We as human beings are prisoners of the moment. I get it, especially if your team has little to cheer for. Maybe you are a fan of the Sacramento Kings and have not seen the playoffs since 2006. Perhaps you cheer for the Orlando Magic, who have struggled since Dwight Howard left for Los Angeles. The discouragement has to be very high and all you are looking for is a bit of hope. That bit of hope comes out in this game, but throwing our lofty expectations will not cure the void you may have in your sports fandom heart.
Then we have the tweet to the right. Now given I know Ersin personally, I know he was high on Chet coming into summer league play. He watched a ton of tape and felt his size would not be an issue at the next level. And when you look at Chet's first game, it could be easy to see why Ersin was so fired up. 6 blocks, multiple highlights plays on the offensive end, including an off-the-dribble three.
But to say he will "make a lot of people look like a fool" after one summer league game is quite audacious. Especially when Chet goes into the next game and struggles with said size issues that were highlighted throughout the NBA draft process. Now this writer thinks Chet will be fine, that he still is loaded with talent and oozes potential.
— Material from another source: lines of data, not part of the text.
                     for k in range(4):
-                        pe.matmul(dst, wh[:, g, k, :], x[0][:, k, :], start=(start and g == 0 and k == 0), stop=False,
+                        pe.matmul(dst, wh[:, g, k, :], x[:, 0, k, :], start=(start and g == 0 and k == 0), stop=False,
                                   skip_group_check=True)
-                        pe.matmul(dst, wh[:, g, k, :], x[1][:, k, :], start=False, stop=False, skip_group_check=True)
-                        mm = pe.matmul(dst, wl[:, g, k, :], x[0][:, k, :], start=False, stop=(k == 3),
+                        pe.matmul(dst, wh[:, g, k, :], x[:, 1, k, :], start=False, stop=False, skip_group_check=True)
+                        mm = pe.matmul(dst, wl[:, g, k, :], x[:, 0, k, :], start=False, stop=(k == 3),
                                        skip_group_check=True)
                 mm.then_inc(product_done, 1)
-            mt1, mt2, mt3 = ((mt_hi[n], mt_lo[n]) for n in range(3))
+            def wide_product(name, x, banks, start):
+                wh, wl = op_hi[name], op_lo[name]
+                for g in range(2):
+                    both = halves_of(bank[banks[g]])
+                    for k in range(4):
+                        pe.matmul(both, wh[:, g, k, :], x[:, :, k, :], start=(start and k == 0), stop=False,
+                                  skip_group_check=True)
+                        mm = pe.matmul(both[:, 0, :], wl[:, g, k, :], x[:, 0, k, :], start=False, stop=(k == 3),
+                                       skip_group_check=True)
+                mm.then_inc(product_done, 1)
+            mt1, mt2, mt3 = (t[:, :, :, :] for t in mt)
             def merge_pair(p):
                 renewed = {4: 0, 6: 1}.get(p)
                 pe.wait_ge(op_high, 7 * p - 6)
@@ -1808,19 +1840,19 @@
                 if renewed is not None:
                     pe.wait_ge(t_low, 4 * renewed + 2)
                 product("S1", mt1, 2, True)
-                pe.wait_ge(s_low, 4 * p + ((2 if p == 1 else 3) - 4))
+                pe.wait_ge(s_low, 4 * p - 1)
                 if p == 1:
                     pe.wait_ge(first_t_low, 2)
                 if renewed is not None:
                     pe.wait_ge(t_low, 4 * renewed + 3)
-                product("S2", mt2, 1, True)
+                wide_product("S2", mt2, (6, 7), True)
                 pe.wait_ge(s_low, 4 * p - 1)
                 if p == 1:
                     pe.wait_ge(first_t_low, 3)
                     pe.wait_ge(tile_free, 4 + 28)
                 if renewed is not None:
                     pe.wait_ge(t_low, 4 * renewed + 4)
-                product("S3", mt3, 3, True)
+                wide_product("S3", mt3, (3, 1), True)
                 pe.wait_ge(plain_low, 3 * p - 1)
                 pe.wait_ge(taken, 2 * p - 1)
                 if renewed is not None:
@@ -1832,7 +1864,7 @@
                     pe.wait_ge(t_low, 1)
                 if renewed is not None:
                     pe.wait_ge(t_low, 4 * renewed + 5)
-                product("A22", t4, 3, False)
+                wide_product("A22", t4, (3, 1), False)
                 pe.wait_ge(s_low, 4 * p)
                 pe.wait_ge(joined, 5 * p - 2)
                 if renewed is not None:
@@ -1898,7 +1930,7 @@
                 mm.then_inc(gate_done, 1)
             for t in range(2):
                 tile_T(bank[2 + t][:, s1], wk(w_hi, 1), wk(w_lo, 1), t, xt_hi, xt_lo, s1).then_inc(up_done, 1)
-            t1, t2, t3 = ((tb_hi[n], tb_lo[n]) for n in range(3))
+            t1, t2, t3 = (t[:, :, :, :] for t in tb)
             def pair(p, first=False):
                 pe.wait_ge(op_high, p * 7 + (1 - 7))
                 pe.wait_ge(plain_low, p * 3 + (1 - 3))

But give him time to develop that before saying he will "expose people."
Again, this is not to say that players in the summer league will not go on to be very good players at the next level. Cameron Thomas though was the Summer League MVP
last year. And while his 8.5 points per game on 43.3% shooting is fine for a rookie, he was not exactly a rookie of the year candidate. His co-MVP counterpart Davion Mitchell
was slightly better at 11.5 points per game on 41.8% shooting. It should be noted that neither player went on to be an All-Rookie team member.
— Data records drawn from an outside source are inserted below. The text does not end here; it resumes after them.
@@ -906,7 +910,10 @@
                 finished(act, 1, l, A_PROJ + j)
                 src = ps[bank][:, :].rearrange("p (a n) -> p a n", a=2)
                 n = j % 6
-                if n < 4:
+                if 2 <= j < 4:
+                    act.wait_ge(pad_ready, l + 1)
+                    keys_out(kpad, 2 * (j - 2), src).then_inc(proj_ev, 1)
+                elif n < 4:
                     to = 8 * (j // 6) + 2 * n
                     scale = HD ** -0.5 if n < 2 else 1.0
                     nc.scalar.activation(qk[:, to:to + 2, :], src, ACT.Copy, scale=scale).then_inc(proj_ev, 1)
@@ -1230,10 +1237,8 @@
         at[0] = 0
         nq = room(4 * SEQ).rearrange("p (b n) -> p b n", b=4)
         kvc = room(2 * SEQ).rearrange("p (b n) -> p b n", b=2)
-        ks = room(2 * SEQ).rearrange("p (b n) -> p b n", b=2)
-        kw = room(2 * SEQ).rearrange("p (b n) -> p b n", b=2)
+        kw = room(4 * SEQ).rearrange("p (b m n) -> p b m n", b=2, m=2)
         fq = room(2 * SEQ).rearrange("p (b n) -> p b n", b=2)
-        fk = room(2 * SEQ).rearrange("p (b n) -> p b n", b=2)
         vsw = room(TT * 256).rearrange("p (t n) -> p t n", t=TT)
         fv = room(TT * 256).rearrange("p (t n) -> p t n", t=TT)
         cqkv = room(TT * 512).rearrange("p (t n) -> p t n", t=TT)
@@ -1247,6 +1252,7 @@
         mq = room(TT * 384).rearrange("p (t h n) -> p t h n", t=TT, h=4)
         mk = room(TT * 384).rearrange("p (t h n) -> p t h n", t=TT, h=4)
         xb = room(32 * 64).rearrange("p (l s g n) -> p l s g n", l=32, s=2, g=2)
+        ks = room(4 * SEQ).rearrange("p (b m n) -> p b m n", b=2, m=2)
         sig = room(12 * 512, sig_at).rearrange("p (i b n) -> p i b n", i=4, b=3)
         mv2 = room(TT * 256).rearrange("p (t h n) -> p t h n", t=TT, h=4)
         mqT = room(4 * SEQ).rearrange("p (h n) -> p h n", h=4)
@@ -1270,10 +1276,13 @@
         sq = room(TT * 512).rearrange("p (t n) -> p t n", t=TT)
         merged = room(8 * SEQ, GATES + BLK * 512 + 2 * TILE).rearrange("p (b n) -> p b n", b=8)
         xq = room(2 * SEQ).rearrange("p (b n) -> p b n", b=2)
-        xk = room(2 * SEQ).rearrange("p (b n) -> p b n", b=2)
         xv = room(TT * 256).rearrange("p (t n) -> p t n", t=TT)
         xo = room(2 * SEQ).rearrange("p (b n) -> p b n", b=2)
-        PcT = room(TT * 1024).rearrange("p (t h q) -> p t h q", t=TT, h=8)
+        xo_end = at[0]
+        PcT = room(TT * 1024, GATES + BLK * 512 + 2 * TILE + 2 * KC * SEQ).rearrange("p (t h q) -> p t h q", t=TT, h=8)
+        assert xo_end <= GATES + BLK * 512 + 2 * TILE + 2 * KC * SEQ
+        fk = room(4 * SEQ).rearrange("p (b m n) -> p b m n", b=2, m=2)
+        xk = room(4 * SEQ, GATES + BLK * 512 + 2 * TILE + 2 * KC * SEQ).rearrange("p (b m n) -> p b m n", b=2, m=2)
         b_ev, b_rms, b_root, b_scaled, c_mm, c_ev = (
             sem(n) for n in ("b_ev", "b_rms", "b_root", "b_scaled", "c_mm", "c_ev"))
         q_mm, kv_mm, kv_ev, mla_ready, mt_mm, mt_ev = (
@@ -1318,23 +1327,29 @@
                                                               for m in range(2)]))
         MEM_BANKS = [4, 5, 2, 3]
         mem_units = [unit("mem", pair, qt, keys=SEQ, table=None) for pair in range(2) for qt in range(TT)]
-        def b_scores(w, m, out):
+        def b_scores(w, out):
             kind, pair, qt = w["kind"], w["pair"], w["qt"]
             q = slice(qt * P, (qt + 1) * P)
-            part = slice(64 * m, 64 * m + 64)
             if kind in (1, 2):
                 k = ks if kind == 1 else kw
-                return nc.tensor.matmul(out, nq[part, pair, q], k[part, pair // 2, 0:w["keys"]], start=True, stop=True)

The previous three winners before that were Brandon Clarke, Josh, Hart, and Lonzo Ball. All are solid pro players, but neither truly move the needle. In fact, look all the way back to 2006 and the only truly notable summer league MVP that went on to be superstar caliber was Damian Lillard. Blake Griffin and John Wall were all-stars, but never superstars. Lots of consistent pros that would go on to have lengthy and successful careers are listed. But reacting to a one-off game or a nice highlight play and saying "this guy is a star" or "this guy needs more minutes" creates poor narratives and expectations for fan bases.
Whatever happened to just watching to enjoy the game? I am an avid WNBA fan and watch my Vegas Aces regularly. I do not have to then tweet "Iliana Rupert is a future all-star" after scoring 13 off the bench. You can just say to yourself "you know what that Rupert played really well tonight" and leave it at that.
Sometimes as an analyst you also have to take a step back and ask yourself am I perhaps blinded by my love of this player? Just because some kid from Rutgers with a huge wing span comes out and scores 20 on the Spurs Summer League team does not mean he deserves 20 minutes a night with the Jazz. It means he continues to hone his skills and until he does those same things against the top talent he may just be an average prospect. Again an average NBA prospect is still in the 0.001% of basketball players in the world.
If all else fails follow the advice of Rob Perez. Saying a player is a steal after even a full summer league campaign is foolish. Wait until they play true pros, the guys who get regular minutes at the highest level. Keegan Murray looked great when guarded by fellow rookies, but how will he match up with elite wing defenders. We saw Ben Simmons hit turn-around mid-range jump shots like a current Jayson Tatum in summer league and still struggles to shoot not. And if your team's top ten pick does not live up to expectations in summer league does not mean that they are a bust. Some rookies take time to figure things out and that is also okay.
Not every player is ready to contribute at 20 years old. Appreciate the young guys going out competing for minutes with their respective teams and let that be the end of it. The sport is in a great place without overreacting to a rookie dunking in Las Vegas in July. Sometimes the best thing to say is nothing.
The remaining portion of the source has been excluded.